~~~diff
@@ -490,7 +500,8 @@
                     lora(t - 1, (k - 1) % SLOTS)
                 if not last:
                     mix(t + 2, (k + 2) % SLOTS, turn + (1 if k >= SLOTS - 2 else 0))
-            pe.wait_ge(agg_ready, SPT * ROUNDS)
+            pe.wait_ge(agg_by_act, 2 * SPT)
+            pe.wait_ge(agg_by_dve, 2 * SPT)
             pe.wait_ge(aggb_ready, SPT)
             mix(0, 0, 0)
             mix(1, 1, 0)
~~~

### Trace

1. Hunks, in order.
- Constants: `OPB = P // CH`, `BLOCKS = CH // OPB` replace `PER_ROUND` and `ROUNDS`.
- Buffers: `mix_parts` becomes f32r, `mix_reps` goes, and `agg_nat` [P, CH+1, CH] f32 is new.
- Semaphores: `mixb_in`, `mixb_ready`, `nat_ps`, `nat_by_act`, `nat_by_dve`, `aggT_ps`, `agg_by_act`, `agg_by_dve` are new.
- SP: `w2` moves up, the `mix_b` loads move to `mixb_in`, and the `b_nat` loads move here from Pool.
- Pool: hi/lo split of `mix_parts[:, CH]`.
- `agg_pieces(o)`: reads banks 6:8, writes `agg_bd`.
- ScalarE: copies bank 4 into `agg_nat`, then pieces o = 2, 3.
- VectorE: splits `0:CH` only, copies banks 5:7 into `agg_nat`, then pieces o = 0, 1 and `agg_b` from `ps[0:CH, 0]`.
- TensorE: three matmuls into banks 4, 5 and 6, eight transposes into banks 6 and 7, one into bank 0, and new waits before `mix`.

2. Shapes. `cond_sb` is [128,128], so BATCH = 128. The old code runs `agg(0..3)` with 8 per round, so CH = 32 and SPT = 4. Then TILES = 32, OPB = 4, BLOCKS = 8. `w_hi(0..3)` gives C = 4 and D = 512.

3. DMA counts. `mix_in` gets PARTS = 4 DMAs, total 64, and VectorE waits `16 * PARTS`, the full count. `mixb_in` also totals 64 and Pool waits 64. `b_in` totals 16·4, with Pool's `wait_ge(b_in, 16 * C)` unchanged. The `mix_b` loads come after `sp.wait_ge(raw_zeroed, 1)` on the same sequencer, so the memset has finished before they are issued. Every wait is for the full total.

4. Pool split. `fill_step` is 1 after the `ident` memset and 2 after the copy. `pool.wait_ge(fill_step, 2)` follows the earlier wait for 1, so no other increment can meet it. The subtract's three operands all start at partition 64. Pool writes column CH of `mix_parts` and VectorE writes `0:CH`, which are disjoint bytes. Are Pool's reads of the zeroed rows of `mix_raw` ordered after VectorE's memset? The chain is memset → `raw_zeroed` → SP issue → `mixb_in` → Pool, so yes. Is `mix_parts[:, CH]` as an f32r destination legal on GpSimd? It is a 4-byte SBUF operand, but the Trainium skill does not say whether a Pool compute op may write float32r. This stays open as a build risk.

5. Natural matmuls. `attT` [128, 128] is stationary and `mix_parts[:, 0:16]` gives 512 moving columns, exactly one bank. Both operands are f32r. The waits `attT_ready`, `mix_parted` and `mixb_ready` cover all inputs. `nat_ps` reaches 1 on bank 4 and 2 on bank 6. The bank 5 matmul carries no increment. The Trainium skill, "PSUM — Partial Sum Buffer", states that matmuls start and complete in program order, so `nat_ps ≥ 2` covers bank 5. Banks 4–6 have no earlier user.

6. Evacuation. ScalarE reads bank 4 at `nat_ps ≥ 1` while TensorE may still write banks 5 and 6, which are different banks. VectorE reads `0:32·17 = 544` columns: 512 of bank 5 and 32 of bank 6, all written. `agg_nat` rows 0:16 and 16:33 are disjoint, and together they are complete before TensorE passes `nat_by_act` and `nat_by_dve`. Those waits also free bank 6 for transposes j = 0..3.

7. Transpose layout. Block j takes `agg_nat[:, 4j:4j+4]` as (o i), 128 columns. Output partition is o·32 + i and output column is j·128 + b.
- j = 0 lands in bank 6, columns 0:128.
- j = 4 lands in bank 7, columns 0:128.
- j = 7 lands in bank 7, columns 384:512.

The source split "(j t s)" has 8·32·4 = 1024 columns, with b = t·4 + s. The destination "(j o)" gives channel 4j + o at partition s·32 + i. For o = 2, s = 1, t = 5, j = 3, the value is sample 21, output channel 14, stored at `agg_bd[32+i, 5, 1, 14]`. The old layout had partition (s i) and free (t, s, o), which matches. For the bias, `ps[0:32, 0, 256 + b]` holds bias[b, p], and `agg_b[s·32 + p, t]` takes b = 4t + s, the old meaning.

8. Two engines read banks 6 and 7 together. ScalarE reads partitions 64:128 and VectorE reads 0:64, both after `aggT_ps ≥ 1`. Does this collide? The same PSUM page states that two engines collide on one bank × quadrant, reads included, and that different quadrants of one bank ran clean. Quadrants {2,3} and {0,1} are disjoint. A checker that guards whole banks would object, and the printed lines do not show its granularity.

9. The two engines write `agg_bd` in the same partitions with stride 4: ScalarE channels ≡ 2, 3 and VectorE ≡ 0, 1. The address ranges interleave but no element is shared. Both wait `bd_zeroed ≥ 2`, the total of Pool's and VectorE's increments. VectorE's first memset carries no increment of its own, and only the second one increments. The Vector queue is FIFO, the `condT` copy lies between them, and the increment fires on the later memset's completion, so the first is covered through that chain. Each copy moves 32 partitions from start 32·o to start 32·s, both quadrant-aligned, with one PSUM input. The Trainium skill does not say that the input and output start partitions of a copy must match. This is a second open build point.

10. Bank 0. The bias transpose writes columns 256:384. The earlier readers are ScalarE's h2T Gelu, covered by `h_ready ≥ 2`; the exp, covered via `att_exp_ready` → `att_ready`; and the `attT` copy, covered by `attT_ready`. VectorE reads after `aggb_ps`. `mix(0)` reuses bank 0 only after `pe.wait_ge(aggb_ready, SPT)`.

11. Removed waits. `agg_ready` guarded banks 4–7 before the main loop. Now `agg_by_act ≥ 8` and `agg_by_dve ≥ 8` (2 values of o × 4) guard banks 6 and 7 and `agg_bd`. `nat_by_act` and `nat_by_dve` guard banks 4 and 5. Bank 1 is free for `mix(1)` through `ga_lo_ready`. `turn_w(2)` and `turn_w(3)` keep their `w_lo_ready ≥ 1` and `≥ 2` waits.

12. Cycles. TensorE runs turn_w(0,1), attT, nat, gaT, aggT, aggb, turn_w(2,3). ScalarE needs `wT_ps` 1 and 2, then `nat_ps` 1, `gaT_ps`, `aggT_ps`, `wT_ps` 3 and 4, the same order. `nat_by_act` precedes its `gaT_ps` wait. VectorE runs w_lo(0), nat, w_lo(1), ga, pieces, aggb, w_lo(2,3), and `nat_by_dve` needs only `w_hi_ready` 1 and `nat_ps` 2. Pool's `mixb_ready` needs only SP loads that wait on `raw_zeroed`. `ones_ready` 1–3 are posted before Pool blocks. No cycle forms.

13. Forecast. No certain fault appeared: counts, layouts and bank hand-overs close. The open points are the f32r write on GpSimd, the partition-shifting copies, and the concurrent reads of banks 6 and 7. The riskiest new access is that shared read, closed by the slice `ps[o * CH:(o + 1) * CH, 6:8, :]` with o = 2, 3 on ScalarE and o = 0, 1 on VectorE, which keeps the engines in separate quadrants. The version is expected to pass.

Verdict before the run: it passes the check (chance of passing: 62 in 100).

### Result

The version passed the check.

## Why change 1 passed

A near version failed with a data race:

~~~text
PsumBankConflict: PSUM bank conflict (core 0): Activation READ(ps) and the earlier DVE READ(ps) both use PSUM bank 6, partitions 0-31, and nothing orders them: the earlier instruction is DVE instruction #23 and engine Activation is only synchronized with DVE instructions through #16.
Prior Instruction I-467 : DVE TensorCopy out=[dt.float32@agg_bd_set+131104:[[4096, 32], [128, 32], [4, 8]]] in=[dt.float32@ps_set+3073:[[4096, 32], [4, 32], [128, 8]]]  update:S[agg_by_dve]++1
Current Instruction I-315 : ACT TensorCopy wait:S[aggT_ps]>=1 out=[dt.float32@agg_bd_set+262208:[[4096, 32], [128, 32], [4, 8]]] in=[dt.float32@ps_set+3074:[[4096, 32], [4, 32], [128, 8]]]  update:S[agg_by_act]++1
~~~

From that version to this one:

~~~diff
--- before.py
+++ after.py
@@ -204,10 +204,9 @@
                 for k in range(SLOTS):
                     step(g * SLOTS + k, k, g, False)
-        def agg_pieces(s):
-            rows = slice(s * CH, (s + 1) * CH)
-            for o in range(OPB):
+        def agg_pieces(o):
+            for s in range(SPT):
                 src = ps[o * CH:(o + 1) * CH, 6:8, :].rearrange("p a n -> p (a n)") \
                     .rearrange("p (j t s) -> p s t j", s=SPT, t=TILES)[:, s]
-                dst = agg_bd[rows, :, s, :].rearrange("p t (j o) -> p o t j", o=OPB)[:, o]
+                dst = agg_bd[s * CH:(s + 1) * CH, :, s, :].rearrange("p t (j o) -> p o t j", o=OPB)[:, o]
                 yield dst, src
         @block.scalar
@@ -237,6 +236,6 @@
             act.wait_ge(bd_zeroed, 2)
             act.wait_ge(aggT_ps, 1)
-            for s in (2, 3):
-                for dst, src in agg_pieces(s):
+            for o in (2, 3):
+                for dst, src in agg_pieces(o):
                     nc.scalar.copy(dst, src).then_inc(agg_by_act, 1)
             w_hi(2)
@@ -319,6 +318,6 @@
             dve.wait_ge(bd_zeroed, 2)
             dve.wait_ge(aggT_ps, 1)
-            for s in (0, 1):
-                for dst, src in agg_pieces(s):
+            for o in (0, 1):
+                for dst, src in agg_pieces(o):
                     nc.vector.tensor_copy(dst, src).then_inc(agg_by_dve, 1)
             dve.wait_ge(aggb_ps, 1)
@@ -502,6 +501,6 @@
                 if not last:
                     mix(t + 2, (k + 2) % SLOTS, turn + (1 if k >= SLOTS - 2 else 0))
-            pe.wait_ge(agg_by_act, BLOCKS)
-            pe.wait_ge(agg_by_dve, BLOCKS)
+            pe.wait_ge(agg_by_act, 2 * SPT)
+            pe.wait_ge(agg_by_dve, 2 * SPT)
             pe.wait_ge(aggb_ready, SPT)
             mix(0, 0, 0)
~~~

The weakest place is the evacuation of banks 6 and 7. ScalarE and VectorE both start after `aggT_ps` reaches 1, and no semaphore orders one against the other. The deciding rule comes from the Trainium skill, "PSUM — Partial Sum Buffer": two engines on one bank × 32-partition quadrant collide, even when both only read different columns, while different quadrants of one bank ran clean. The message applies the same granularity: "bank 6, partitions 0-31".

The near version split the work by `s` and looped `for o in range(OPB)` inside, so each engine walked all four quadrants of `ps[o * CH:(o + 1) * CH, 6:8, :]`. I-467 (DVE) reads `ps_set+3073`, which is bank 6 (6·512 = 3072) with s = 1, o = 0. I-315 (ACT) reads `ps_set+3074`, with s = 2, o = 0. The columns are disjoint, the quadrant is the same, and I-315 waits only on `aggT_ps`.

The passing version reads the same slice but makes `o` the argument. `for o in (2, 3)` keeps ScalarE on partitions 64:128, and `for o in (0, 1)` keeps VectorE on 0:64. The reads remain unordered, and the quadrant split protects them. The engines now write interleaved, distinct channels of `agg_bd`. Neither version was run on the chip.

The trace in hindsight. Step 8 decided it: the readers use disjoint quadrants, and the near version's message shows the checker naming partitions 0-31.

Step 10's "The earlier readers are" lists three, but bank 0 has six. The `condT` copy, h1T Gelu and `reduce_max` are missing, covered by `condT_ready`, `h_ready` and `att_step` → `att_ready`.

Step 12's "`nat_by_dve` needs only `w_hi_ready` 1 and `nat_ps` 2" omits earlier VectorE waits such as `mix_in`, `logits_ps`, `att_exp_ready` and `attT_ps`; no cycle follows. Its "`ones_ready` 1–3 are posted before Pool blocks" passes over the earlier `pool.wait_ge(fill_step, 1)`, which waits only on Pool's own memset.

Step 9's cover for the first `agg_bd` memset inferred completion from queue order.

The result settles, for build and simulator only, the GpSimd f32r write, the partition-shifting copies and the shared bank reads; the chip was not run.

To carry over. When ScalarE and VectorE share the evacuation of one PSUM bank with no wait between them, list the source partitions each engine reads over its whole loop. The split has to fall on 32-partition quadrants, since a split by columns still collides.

WORK ITEM: Find "banks 6:8, writes" in the entries above and copy that whole line exactly, then each line after it through the line that contains "3. DMA counts.".

WRITTEN SOLUTION:
- `agg_pieces(o)`: reads banks 6:8, writes `agg_bd`.
- ScalarE: copies bank 4 into `agg_nat`, then pieces o = 2, 3.
- VectorE: splits `0:CH` only, copies banks 5:7 into `agg_nat`, then pieces o = 0, 1 and `agg_b` from `ps[0:CH, 0]`.
- TensorE: three matmuls into banks 4, 5 and 6, eight transposes into banks 6 and 7, one into bank 0, and new waits before `mix`.

2. Shapes. `cond_sb` is [128,128], so BATCH = 128. The old code runs `agg(0..3)` with 8 per round, so CH = 32 and SPT = 4. Then TILES = 32, OPB = 4, BLOCKS = 8. `w_hi(0..3)` gives C = 4 and D = 512.

3. DMA counts. `mix_in` gets PARTS = 4 DMAs, total 64, and VectorE waits `16 * PARTS`, the full count. `mixb_in` also totals 64 and Pool waits 64. `b_in` totals 16·4, with Pool's `wait_ge(b_in, 16 * C)` unchanged. The `mix_b` loads come after `sp.wait_ge(raw_zeroed, 1)` on the same sequencer, so the memset has finished before they are issued. Every wait is for the full total.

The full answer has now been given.